### Directions
Search the records below for the line containing "Verdict before the". Output that line and all later lines exactly; output nothing else.
++++
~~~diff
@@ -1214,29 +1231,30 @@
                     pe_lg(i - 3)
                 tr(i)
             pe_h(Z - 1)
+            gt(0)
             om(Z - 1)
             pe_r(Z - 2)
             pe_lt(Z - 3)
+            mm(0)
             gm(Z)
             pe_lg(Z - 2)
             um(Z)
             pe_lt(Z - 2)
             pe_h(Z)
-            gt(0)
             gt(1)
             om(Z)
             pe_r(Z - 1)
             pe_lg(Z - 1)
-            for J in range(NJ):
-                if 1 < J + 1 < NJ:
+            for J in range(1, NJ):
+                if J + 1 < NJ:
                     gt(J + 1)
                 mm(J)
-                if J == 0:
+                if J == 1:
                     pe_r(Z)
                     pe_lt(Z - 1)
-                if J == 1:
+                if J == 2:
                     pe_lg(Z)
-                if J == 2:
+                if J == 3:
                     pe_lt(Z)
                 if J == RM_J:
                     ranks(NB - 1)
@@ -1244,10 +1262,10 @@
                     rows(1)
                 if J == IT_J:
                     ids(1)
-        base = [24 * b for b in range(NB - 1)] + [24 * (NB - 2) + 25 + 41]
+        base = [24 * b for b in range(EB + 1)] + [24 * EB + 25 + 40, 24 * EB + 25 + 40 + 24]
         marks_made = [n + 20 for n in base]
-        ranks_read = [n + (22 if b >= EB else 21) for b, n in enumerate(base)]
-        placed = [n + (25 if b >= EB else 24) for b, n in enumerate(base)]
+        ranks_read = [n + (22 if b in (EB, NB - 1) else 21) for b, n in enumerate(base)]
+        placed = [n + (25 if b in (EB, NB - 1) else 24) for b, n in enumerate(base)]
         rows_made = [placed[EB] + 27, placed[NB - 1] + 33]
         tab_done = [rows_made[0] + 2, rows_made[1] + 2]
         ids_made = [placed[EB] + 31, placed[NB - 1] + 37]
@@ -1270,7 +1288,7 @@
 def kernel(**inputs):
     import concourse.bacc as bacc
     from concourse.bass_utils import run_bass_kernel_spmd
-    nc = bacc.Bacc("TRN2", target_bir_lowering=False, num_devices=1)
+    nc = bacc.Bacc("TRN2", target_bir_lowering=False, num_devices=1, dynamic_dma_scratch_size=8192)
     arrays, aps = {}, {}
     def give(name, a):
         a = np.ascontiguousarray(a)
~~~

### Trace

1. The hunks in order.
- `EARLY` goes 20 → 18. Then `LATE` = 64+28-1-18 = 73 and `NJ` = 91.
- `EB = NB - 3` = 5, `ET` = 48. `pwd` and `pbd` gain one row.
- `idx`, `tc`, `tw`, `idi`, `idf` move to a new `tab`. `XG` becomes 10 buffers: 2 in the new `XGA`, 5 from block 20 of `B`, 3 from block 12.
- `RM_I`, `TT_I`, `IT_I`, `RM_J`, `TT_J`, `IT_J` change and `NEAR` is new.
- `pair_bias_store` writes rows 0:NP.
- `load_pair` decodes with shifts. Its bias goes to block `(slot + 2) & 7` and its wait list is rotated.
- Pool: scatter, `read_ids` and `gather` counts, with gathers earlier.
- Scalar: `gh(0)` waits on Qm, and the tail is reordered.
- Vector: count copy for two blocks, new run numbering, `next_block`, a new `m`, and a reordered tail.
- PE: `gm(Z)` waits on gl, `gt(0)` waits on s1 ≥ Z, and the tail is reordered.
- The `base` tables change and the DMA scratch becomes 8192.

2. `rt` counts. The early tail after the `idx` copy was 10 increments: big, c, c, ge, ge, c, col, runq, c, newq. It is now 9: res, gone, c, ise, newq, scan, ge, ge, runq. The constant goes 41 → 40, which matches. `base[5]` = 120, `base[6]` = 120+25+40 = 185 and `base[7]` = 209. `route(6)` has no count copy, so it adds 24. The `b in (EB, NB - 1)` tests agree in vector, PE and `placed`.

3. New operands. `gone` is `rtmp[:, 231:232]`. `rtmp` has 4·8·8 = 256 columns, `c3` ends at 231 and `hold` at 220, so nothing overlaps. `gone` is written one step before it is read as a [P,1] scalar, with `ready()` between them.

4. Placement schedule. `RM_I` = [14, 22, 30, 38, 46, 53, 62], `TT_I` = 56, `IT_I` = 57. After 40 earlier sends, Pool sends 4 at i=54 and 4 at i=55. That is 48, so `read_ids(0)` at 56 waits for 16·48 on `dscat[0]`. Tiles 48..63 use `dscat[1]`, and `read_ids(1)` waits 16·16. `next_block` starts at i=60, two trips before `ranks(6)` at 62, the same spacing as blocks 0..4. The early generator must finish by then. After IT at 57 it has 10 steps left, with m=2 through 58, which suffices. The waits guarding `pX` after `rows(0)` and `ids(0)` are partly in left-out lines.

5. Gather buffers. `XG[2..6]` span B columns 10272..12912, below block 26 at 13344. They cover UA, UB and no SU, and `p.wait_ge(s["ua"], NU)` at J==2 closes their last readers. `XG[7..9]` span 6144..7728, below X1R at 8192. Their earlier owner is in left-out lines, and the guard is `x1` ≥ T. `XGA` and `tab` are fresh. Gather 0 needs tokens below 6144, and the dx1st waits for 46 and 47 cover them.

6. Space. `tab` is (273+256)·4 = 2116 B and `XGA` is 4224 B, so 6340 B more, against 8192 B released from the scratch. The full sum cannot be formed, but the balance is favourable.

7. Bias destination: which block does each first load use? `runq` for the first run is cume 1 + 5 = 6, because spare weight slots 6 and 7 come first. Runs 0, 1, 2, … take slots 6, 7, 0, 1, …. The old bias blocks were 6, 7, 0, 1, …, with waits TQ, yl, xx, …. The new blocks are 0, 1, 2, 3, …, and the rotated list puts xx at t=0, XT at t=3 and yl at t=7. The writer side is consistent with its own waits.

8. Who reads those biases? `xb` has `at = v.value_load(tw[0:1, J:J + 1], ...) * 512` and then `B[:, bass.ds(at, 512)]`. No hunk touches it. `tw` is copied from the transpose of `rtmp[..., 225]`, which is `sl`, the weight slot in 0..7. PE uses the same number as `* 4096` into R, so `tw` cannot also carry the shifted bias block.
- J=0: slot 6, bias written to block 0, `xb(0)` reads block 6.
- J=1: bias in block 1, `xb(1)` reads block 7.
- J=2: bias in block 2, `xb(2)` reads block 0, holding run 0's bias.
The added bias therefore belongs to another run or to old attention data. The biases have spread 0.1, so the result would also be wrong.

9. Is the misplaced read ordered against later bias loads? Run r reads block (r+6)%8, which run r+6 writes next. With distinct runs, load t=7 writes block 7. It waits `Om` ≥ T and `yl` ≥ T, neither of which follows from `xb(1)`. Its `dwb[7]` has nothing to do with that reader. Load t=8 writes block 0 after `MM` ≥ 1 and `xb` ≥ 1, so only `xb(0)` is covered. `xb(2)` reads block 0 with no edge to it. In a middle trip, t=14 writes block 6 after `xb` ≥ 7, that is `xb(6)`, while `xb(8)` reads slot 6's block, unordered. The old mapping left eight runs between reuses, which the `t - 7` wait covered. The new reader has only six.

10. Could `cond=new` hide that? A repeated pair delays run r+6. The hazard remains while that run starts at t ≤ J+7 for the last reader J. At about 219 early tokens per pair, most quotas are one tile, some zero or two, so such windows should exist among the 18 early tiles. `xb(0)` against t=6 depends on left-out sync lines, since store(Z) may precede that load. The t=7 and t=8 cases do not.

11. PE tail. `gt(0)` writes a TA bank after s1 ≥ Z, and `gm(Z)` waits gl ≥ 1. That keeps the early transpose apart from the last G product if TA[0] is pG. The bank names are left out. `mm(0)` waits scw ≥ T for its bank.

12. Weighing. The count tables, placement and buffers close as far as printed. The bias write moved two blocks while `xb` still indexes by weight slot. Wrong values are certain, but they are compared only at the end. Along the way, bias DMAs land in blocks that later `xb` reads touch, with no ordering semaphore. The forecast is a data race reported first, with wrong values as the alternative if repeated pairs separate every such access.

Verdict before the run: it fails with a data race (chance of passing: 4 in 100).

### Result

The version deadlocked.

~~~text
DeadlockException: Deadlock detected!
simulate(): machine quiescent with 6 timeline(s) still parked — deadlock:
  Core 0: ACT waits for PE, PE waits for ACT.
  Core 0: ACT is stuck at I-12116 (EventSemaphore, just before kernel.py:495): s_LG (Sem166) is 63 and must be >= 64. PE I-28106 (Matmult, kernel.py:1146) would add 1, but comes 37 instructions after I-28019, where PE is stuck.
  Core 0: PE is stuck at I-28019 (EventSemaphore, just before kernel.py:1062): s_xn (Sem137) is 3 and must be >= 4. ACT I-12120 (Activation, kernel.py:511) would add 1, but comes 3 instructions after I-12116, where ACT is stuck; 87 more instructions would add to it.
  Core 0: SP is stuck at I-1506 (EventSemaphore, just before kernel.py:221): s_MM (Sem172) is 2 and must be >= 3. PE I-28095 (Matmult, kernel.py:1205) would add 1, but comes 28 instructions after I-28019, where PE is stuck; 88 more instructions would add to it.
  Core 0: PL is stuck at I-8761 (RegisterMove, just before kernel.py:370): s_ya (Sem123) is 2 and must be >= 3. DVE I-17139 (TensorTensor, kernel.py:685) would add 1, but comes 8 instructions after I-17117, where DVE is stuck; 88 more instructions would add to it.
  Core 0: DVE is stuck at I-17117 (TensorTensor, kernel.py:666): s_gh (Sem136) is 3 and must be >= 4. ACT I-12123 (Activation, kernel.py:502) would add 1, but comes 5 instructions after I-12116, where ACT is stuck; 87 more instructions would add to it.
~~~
++++
### Written response
Verdict before the run: it fails with a data race (chance of passing: 4 in 100).

### Result

The version deadlocked.

~~~text
DeadlockException: Deadlock detected!
simulate(): machine quiescent with 6 timeline(s) still parked — deadlock:
  Core 0: ACT waits for PE, PE waits for ACT.
  Core 0: ACT is stuck at I-12116 (EventSemaphore, just before kernel.py:495): s_LG (Sem166) is 63 and must be >= 64. PE I-28106 (Matmult, kernel.py:1146) would add 1, but comes 37 instructions after I-28019, where PE is stuck.
  Core 0: PE is stuck at I-28019 (EventSemaphore, just before kernel.py:1062): s_xn (Sem137) is 3 and must be >= 4. ACT I-12120 (Activation, kernel.py:511) would add 1, but comes 3 instructions after I-12116, where ACT is stuck; 87 more instructions would add to it.
  Core 0: SP is stuck at I-1506 (EventSemaphore, just before kernel.py:221): s_MM (Sem172) is 2 and must be >= 3. PE I-28095 (Matmult, kernel.py:1205) would add 1, but comes 28 instructions after I-28019, where PE is stuck; 88 more instructions would add to it.
  Core 0: PL is stuck at I-8761 (RegisterMove, just before kernel.py:370): s_ya (Sem123) is 2 and must be >= 3. DVE I-17139 (TensorTensor, kernel.py:685) would add 1, but comes 8 instructions after I-17117, where DVE is stuck; 88 more instructions would add to it.
  Core 0: DVE is stuck at I-17117 (TensorTensor, kernel.py:666): s_gh (Sem136) is 3 and must be >= 4. ACT I-12123 (Activation, kernel.py:502) would add 1, but comes 5 instructions after I-12116, where ACT is stuck; 87 more instructions would add to it.
~~~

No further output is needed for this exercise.